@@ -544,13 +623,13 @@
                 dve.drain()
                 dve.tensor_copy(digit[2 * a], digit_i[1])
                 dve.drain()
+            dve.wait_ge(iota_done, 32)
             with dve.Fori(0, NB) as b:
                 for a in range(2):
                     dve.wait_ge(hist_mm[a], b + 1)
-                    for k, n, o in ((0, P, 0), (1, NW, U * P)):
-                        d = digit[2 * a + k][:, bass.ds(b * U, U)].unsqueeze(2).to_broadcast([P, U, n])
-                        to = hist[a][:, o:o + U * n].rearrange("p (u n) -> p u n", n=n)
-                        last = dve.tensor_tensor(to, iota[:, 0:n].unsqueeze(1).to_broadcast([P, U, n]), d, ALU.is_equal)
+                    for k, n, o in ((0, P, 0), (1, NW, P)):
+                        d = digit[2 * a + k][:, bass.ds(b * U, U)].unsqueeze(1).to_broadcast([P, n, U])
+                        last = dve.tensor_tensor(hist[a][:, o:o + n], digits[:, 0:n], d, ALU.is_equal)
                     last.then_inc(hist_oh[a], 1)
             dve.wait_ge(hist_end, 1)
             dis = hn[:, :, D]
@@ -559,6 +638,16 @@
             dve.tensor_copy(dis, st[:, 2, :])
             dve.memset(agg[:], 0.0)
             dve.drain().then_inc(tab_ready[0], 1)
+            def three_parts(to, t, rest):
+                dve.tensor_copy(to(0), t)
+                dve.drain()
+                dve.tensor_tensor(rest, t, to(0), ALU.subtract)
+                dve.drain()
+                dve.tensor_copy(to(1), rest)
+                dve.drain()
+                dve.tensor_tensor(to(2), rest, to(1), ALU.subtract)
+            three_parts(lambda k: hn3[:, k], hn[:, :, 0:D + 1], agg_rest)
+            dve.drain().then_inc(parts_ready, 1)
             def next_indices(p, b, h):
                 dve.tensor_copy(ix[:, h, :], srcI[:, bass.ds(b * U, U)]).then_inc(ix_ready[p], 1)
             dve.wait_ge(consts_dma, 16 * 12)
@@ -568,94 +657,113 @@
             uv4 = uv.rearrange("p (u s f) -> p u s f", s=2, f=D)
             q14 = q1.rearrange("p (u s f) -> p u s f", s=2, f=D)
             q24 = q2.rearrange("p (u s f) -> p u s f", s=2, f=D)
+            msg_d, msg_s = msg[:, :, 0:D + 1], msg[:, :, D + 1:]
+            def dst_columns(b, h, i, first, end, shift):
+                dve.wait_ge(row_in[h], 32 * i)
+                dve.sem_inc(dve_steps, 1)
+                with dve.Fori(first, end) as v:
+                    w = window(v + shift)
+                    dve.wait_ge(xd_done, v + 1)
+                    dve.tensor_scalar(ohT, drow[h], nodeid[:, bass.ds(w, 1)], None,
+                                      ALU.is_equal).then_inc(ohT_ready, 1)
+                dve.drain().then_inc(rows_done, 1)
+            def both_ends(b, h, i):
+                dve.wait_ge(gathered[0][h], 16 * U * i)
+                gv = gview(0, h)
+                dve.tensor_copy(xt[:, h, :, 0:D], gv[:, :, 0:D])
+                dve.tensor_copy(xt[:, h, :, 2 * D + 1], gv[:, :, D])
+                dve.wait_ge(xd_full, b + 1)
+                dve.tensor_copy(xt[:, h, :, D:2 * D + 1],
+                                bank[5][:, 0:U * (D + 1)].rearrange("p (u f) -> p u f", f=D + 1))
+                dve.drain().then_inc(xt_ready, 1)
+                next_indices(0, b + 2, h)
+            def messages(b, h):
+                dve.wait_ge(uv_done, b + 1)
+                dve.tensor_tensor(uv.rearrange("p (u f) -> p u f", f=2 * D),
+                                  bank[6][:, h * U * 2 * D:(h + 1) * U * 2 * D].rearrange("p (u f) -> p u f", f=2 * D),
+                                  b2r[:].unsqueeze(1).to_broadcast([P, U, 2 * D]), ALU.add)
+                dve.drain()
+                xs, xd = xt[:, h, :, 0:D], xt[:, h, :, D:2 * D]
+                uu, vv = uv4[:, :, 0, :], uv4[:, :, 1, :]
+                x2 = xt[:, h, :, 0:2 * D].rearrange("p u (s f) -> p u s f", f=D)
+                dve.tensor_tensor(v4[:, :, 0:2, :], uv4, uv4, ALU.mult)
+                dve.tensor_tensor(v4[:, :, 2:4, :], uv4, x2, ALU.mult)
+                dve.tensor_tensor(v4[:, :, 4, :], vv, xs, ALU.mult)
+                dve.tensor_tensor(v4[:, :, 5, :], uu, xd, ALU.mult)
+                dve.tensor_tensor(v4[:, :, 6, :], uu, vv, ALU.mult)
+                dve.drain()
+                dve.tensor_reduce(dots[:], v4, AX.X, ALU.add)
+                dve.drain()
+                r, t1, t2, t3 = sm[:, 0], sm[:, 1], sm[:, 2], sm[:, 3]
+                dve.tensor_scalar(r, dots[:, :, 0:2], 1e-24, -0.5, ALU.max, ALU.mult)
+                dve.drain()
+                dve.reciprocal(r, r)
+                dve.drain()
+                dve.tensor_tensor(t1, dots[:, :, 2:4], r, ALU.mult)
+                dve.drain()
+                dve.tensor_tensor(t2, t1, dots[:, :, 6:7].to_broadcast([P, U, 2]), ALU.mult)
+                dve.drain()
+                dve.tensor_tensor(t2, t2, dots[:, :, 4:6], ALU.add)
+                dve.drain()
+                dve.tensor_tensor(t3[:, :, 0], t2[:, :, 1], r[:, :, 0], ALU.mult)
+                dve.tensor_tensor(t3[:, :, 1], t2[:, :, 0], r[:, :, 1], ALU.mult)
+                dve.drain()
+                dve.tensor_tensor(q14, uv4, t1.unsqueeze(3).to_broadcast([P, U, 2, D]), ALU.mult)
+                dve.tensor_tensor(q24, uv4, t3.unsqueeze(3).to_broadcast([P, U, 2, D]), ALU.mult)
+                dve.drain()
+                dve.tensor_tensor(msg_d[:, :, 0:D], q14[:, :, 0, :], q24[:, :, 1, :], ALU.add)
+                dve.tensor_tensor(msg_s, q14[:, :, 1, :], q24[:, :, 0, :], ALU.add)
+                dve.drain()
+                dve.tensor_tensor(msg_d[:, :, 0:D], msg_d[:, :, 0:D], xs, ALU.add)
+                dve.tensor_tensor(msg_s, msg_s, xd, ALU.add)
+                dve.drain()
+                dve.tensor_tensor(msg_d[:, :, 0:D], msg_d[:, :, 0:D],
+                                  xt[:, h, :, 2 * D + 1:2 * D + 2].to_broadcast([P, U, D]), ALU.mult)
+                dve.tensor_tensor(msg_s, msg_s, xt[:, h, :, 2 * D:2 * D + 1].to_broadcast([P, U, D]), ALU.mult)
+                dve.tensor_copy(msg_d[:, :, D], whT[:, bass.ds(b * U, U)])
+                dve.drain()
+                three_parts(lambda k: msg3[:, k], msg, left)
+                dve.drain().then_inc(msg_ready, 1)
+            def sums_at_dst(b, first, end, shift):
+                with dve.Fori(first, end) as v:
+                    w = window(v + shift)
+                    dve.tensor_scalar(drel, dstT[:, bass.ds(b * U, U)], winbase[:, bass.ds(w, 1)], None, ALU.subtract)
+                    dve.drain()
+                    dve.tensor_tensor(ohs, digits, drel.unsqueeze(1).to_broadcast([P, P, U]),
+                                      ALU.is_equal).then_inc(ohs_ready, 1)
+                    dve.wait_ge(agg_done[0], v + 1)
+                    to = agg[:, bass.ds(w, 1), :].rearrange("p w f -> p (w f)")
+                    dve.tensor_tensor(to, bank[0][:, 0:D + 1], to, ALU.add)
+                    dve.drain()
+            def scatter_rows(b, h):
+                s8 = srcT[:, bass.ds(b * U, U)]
================
▶ _WORK REQUEST_: The material above must be returned in full, exactly as written.

▶ _WRITTEN RESPONSE_:
@@ -544,13 +623,13 @@
                 dve.drain()
                 dve.tensor_copy(digit[2 * a], digit_i[1])
                 dve.drain()
+            dve.wait_ge(iota_done, 32)
             with dve.Fori(0, NB) as b:
                 for a in range(2):
                     dve.wait_ge(hist_mm[a], b + 1)
-                    for k, n, o in ((0, P, 0), (1, NW, U * P)):
-                        d = digit[2 * a + k][:, bass.ds(b * U, U)].unsqueeze(2).to_broadcast([P, U, n])
-                        to = hist[a][:, o:o + U * n].rearrange("p (u n) -> p u n", n=n)
-                        last = dve.tensor_tensor(to, iota[:, 0:n].unsqueeze(1).to_broadcast([P, U, n]), d, ALU.is_equal)
+                    for k, n, o in ((0, P, 0), (1, NW, P)):
+                        d = digit[2 * a + k][:, bass.ds(b * U, U)].unsqueeze(1).to_broadcast([P, n, U])
+                        last = dve.tensor_tensor(hist[a][:, o:o + n], digits[:, 0:n], d, ALU.is_equal)
                     last.then_inc(hist_oh[a], 1)
             dve.wait_ge(hist_end, 1)
             dis = hn[:, :, D]
@@ -559,6 +638,16 @@
             dve.tensor_copy(dis, st[:, 2, :])
             dve.memset(agg[:], 0.0)
             dve.drain().then_inc(tab_ready[0], 1)
+            def three_parts(to, t, rest):
+                dve.tensor_copy(to(0), t)
+                dve.drain()
+                dve.tensor_tensor(rest, t, to(0), ALU.subtract)
+                dve.drain()
+                dve.tensor_copy(to(1), rest)
+                dve.drain()
+                dve.tensor_tensor(to(2), rest, to(1), ALU.subtract)
+            three_parts(lambda k: hn3[:, k], hn[:, :, 0:D + 1], agg_rest)
+            dve.drain().then_inc(parts_ready, 1)
             def next_indices(p, b, h):
                 dve.tensor_copy(ix[:, h, :], srcI[:, bass.ds(b * U, U)]).then_inc(ix_ready[p], 1)
             dve.wait_ge(consts_dma, 16 * 12)
@@ -568,94 +657,113 @@
             uv4 = uv.rearrange("p (u s f) -> p u s f", s=2, f=D)
             q14 = q1.rearrange("p (u s f) -> p u s f", s=2, f=D)
             q24 = q2.rearrange("p (u s f) -> p u s f", s=2, f=D)
+            msg_d, msg_s = msg[:, :, 0:D + 1], msg[:, :, D + 1:]
+            def dst_columns(b, h, i, first, end, shift):
+                dve.wait_ge(row_in[h], 32 * i)
+                dve.sem_inc(dve_steps, 1)
+                with dve.Fori(first, end) as v:
+                    w = window(v + shift)
+                    dve.wait_ge(xd_done, v + 1)
+                    dve.tensor_scalar(ohT, drow[h], nodeid[:, bass.ds(w, 1)], None,
+                                      ALU.is_equal).then_inc(ohT_ready, 1)
+                dve.drain().then_inc(rows_done, 1)
+            def both_ends(b, h, i):
+                dve.wait_ge(gathered[0][h], 16 * U * i)
+                gv = gview(0, h)
+                dve.tensor_copy(xt[:, h, :, 0:D], gv[:, :, 0:D])
+                dve.tensor_copy(xt[:, h, :, 2 * D + 1], gv[:, :, D])
+                dve.wait_ge(xd_full, b + 1)
+                dve.tensor_copy(xt[:, h, :, D:2 * D + 1],
+                                bank[5][:, 0:U * (D + 1)].rearrange("p (u f) -> p u f", f=D + 1))
+                dve.drain().then_inc(xt_ready, 1)
+                next_indices(0, b + 2, h)
+            def messages(b, h):
+                dve.wait_ge(uv_done, b + 1)
+                dve.tensor_tensor(uv.rearrange("p (u f) -> p u f", f=2 * D),
+                                  bank[6][:, h * U * 2 * D:(h + 1) * U * 2 * D].rearrange("p (u f) -> p u f", f=2 * D),
+                                  b2r[:].unsqueeze(1).to_broadcast([P, U, 2 * D]), ALU.add)
+                dve.drain()
+                xs, xd = xt[:, h, :, 0:D], xt[:, h, :, D:2 * D]
+                uu, vv = uv4[:, :, 0, :], uv4[:, :, 1, :]
+                x2 = xt[:, h, :, 0:2 * D].rearrange("p u (s f) -> p u s f", f=D)
+                dve.tensor_tensor(v4[:, :, 0:2, :], uv4, uv4, ALU.mult)
+                dve.tensor_tensor(v4[:, :, 2:4, :], uv4, x2, ALU.mult)
+                dve.tensor_tensor(v4[:, :, 4, :], vv, xs, ALU.mult)
+                dve.tensor_tensor(v4[:, :, 5, :], uu, xd, ALU.mult)
+                dve.tensor_tensor(v4[:, :, 6, :], uu, vv, ALU.mult)
+                dve.drain()
+                dve.tensor_reduce(dots[:], v4, AX.X, ALU.add)
+                dve.drain()
+                r, t1, t2, t3 = sm[:, 0], sm[:, 1], sm[:, 2], sm[:, 3]
+                dve.tensor_scalar(r, dots[:, :, 0:2], 1e-24, -0.5, ALU.max, ALU.mult)
+                dve.drain()
+                dve.reciprocal(r, r)
+                dve.drain()
+                dve.tensor_tensor(t1, dots[:, :, 2:4], r, ALU.mult)
+                dve.drain()
+                dve.tensor_tensor(t2, t1, dots[:, :, 6:7].to_broadcast([P, U, 2]), ALU.mult)
+                dve.drain()
+                dve.tensor_tensor(t2, t2, dots[:, :, 4:6], ALU.add)
+                dve.drain()
+                dve.tensor_tensor(t3[:, :, 0], t2[:, :, 1], r[:, :, 0], ALU.mult)
+                dve.tensor_tensor(t3[:, :, 1], t2[:, :, 0], r[:, :, 1], ALU.mult)
+                dve.drain()
+                dve.tensor_tensor(q14, uv4, t1.unsqueeze(3).to_broadcast([P, U, 2, D]), ALU.mult)
+                dve.tensor_tensor(q24, uv4, t3.unsqueeze(3).to_broadcast([P, U, 2, D]), ALU.mult)
+                dve.drain()
+                dve.tensor_tensor(msg_d[:, :, 0:D], q14[:, :, 0, :], q24[:, :, 1, :], ALU.add)
+                dve.tensor_tensor(msg_s, q14[:, :, 1, :], q24[:, :, 0, :], ALU.add)
+                dve.drain()
+                dve.tensor_tensor(msg_d[:, :, 0:D], msg_d[:, :, 0:D], xs, ALU.add)
+                dve.tensor_tensor(msg_s, msg_s, xd, ALU.add)
+                dve.drain()
+                dve.tensor_tensor(msg_d[:, :, 0:D], msg_d[:, :, 0:D],
+                                  xt[:, h, :, 2 * D + 1:2 * D + 2].to_broadcast([P, U, D]), ALU.mult)
+                dve.tensor_tensor(msg_s, msg_s, xt[:, h, :, 2 * D:2 * D + 1].to_broadcast([P, U, D]), ALU.mult)
+                dve.tensor_copy(msg_d[:, :, D], whT[:, bass.ds(b * U, U)])
+                dve.drain()
+                three_parts(lambda k: msg3[:, k], msg, left)
+                dve.drain().then_inc(msg_ready, 1)
+            def sums_at_dst(b, first, end, shift):
+                with dve.Fori(first, end) as v:
+                    w = window(v + shift)
+                    dve.tensor_scalar(drel, dstT[:, bass.ds(b * U, U)], winbase[:, bass.ds(w, 1)], None, ALU.subtract)
+                    dve.drain()
+                    dve.tensor_tensor(ohs, digits, drel.unsqueeze(1).to_broadcast([P, P, U]),
+                                      ALU.is_equal).then_inc(ohs_ready, 1)
+                    dve.wait_ge(agg_done[0], v + 1)
+                    to = agg[:, bass.ds(w, 1), :].rearrange("p w f -> p (w f)")
+                    dve.tensor_tensor(to, bank[0][:, 0:D + 1], to, ALU.add)
+                    dve.drain()
+            def scatter_rows(b, h):
+                s8 = srcT[:, bass.ds(b * U, U)]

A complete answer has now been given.